Relatively new to the sourdough game, have a homemade starter that‘s about 2.5 months old and has been used around once a week – mostly for making Pizza, last week some bagels, now this loaf of bread.
I haven‘t degassed the dough at any point, which probably resulted in some air bubbles growing too big – in the future I would love to see a more evenly distributed airy crumb.
I looked up a recipe online, then used much more starter to speed up the process (low RT) and lower hydration because of using a different flour and previous experiences w/ pizza doughs. Here is the ingredients and process I ended up with:
- 330g levain w/ 80% hydration AP flour
- 367g mix of tipo 00 and tipo 1 flour
- 240ml/g lukewarm water (final hydration 70%)
- 12g salt
the night before, I took 35g of starter and fed with a 1:5:4 ratio (room temperature at night around 19-20 degree Celsius)
the morning of, I combined flour and water in a bowl to form an autolyse
after 30mins autolyse, I added the levain and kneaded (squeezing hand motion) for about 10mins
added salt, kneaded for 2 more mins – dough changed texture and held together in one pice when lifting
rest 30 mins, then coil fold
two more rounds of rest + coil fold
rest for 2 hours, then laminated (this was by mistake, like „oh damn I forgot the laminating, which I wanted to do instead of the last coil fold“)

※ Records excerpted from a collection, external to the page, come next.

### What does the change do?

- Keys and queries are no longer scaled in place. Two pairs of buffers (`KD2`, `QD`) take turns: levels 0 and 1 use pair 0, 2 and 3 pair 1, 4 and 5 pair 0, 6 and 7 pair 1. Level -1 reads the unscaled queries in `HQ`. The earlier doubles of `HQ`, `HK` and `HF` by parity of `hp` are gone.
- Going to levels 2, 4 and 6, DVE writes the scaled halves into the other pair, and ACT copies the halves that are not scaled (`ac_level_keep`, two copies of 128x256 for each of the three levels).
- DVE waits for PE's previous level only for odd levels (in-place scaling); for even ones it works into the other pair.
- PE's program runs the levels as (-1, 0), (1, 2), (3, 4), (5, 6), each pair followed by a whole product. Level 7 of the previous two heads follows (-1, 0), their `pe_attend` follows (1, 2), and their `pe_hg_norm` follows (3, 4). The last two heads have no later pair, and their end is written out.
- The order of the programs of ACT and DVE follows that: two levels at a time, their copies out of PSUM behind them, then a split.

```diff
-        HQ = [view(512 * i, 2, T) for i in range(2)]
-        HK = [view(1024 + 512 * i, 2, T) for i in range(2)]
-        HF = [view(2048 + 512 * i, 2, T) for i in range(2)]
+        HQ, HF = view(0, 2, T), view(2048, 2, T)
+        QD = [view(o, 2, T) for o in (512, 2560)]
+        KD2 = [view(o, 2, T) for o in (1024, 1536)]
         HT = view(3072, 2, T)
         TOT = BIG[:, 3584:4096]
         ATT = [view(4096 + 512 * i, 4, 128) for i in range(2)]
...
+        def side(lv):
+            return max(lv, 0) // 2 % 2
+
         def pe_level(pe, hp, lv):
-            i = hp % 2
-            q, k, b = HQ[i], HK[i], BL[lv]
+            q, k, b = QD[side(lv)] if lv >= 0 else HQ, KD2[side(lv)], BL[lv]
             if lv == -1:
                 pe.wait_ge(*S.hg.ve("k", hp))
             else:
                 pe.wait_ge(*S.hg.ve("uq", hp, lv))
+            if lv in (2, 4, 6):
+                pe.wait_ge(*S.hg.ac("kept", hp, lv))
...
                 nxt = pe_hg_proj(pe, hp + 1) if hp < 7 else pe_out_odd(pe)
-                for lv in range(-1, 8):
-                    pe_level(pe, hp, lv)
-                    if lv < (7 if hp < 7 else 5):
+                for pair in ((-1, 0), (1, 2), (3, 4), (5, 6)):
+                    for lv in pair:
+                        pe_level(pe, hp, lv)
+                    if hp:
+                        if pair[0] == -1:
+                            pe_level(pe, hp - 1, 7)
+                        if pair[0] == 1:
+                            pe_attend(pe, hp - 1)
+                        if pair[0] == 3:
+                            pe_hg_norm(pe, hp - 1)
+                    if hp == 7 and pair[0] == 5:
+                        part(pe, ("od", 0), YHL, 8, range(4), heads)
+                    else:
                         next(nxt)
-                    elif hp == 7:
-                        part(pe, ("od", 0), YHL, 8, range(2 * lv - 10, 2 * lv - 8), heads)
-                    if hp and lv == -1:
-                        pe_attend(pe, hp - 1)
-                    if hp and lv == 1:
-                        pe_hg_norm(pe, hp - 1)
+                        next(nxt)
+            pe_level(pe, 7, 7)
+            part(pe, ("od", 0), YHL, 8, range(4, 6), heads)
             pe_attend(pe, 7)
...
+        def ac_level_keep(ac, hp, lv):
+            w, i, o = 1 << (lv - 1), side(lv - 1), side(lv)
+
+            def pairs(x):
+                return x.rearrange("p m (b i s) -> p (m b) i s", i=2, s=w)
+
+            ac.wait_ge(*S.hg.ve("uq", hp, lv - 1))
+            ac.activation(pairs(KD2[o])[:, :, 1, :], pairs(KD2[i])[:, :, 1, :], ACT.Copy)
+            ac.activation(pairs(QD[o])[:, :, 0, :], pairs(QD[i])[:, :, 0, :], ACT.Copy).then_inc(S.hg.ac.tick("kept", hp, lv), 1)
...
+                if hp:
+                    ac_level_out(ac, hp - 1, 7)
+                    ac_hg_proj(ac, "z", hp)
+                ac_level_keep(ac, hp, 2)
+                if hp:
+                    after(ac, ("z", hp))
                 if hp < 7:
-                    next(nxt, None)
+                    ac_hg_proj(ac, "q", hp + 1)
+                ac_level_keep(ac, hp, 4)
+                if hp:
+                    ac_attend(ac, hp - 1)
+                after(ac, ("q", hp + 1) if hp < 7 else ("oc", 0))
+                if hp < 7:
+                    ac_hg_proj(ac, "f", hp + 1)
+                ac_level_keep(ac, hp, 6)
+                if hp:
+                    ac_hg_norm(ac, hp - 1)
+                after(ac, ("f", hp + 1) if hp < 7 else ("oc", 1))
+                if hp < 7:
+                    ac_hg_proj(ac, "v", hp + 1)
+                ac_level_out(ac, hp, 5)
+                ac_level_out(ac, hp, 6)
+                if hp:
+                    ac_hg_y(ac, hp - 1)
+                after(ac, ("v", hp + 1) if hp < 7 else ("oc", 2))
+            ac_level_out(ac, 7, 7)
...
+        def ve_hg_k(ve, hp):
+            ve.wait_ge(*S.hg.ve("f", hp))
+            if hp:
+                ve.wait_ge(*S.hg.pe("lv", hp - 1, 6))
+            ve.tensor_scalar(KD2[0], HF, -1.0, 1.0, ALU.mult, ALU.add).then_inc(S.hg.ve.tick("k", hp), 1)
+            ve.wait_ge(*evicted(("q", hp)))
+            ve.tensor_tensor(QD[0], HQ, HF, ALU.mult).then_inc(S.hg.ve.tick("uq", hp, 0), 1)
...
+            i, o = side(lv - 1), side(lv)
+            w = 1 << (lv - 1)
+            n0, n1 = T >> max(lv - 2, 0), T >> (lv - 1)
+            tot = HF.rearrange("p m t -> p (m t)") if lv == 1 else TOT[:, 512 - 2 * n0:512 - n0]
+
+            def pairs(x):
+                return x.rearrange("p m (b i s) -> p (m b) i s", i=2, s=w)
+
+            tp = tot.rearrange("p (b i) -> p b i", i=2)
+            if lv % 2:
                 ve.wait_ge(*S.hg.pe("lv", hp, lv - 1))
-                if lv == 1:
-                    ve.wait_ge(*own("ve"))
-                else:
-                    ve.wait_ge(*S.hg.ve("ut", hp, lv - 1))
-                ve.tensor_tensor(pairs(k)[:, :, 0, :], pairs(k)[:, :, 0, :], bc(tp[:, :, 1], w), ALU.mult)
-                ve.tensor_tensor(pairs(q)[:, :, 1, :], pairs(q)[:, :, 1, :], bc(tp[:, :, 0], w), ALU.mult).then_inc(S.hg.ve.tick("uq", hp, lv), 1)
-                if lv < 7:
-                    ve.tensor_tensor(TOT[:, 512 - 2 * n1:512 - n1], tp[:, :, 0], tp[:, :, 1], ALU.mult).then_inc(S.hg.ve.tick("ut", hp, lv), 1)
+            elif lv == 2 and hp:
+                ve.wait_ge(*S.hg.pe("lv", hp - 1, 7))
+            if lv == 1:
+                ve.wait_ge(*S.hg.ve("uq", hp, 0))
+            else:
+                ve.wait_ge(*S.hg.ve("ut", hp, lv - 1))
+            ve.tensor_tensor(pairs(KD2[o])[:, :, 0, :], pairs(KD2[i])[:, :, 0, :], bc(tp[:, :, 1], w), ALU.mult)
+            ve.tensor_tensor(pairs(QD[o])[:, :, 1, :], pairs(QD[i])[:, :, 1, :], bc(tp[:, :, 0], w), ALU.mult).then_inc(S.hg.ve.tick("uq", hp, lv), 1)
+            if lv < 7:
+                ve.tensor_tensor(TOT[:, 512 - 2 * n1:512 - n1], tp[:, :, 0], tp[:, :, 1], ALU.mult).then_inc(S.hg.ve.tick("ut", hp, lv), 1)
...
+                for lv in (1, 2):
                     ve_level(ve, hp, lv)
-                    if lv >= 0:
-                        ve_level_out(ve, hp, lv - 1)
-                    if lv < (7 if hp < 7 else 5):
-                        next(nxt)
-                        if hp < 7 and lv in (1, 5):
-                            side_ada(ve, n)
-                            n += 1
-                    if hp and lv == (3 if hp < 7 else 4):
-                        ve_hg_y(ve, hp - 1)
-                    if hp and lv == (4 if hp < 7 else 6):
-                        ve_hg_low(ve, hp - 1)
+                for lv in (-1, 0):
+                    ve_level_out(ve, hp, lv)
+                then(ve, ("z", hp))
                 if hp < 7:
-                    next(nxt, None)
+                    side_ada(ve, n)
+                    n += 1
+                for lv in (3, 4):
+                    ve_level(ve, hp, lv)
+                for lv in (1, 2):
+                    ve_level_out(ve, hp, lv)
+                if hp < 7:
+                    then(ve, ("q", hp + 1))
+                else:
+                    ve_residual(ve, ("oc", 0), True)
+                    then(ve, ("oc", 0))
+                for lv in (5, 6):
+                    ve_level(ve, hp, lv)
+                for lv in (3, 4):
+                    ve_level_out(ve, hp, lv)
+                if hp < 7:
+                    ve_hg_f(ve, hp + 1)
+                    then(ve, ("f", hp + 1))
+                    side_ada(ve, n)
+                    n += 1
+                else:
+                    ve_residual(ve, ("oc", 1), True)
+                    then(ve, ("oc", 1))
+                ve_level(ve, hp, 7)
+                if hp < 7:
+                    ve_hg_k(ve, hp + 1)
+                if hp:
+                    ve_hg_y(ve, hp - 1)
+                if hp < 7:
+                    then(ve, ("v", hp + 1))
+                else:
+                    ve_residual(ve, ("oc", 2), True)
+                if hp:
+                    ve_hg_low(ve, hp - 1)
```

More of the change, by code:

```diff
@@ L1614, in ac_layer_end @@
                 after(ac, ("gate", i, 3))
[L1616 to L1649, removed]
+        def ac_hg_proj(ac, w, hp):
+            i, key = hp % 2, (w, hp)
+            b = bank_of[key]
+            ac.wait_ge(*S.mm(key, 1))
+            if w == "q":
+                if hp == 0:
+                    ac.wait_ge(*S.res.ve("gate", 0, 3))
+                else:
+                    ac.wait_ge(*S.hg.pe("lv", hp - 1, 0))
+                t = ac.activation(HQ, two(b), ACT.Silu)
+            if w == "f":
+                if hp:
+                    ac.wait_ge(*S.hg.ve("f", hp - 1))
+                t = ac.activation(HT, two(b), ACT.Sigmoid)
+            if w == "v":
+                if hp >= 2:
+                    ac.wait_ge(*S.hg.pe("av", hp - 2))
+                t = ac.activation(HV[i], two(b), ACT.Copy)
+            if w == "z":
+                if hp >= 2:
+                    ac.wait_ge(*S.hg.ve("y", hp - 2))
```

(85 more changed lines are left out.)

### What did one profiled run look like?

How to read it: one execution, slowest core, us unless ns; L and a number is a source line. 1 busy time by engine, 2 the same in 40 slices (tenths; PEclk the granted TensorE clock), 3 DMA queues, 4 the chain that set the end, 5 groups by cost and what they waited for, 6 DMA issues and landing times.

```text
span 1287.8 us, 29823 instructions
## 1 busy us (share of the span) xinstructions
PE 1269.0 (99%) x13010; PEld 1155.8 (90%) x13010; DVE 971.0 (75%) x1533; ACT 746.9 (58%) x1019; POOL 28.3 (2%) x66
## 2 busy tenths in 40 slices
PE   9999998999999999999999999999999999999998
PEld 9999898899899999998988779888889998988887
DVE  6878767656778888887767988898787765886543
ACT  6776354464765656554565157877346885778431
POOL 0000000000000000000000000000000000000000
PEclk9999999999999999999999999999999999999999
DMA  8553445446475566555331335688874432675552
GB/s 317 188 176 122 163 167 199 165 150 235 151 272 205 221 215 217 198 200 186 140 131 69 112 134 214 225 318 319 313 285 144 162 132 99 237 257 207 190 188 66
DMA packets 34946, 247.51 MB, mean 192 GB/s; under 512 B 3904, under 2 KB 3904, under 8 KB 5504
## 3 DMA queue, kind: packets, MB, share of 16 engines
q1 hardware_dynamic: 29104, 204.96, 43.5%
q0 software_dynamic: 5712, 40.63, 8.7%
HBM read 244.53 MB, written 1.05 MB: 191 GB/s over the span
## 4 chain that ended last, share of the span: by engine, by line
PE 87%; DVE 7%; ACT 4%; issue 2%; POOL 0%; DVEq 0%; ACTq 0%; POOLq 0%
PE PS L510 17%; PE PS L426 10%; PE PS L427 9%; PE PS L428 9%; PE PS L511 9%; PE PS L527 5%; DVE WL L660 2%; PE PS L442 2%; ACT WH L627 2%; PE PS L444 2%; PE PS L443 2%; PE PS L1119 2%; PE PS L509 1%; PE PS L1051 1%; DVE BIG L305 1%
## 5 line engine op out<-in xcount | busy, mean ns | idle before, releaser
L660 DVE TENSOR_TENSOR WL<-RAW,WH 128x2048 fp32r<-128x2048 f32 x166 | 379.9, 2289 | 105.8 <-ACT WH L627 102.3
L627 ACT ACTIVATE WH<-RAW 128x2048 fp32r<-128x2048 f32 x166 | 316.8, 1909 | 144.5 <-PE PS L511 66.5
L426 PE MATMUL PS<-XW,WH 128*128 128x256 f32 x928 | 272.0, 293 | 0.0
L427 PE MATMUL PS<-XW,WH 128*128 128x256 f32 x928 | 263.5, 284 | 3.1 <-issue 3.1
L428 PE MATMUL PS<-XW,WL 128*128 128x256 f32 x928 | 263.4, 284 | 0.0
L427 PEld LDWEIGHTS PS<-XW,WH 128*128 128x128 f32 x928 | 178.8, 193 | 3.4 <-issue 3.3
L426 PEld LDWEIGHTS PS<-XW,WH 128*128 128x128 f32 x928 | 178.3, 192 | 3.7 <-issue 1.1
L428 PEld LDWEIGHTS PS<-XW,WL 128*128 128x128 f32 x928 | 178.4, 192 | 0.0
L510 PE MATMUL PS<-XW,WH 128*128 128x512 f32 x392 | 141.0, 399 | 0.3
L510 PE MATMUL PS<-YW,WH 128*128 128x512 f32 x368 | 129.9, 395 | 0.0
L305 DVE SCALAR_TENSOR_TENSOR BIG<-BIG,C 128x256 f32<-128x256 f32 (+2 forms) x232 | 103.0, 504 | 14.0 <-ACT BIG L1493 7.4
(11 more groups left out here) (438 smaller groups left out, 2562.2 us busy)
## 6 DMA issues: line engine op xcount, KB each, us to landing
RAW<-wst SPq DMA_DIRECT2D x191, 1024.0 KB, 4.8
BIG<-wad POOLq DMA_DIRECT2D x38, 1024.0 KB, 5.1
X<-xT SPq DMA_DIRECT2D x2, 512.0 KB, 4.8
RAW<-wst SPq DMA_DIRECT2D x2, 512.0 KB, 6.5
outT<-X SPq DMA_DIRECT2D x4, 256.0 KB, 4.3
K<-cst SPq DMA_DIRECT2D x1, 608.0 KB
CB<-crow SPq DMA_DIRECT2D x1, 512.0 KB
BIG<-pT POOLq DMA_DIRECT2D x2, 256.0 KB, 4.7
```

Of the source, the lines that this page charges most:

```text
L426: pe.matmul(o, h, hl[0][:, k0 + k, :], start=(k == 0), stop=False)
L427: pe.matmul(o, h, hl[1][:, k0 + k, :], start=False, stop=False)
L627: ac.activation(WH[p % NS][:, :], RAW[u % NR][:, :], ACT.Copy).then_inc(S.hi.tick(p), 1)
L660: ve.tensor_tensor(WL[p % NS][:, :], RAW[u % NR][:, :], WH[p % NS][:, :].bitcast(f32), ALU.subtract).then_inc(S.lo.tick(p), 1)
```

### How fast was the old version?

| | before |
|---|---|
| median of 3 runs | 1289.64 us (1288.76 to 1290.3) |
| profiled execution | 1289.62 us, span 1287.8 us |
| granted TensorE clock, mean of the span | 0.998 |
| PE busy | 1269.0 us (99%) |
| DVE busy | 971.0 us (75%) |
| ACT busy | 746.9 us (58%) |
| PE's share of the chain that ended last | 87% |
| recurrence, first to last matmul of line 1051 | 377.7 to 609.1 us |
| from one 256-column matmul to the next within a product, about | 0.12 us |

rest for 4-6 hours, then final lamination and seam side up into a bowl covered with a linen kitchen towel covered by flour, then covered the bowl with a lid
after 30-60 mins of final proofing, I placed my dutch oven in the oven and preheated to max (250C)
after 30mins preheating, I took off the lid from the dough, placed parchment paper on top of it and flipped the bowl to get the dough out. Then took a sharp knife to score the dough. Took out the dutch oven, placed the dough in it, closed it, back in the oven and reduced to 200C (recipe called for higher temperature, but our oven tends to burn things when I just go by recipes temp and duration).
after 30mins bake at 200C, I removed the lid and baked for another 12-15mins
removed the bread and placed on a cooling rack, sliced it open after 30mins of cooling
Note: we don‘t have bread flour in Germany, as we categorize flour differently, and there‘s not really high protein options, so I always order Italian flour online due to its higher protein content / W value / strength. In this recipe I have used 306g tipo 00 flour 13% protein + 60g tipo 1 flour w/ 15% protein.
I plan to use Uniqua Yellow in the future, as it‘s tipo 1 with a medium-high protein content, which I assume is more close to bread flour.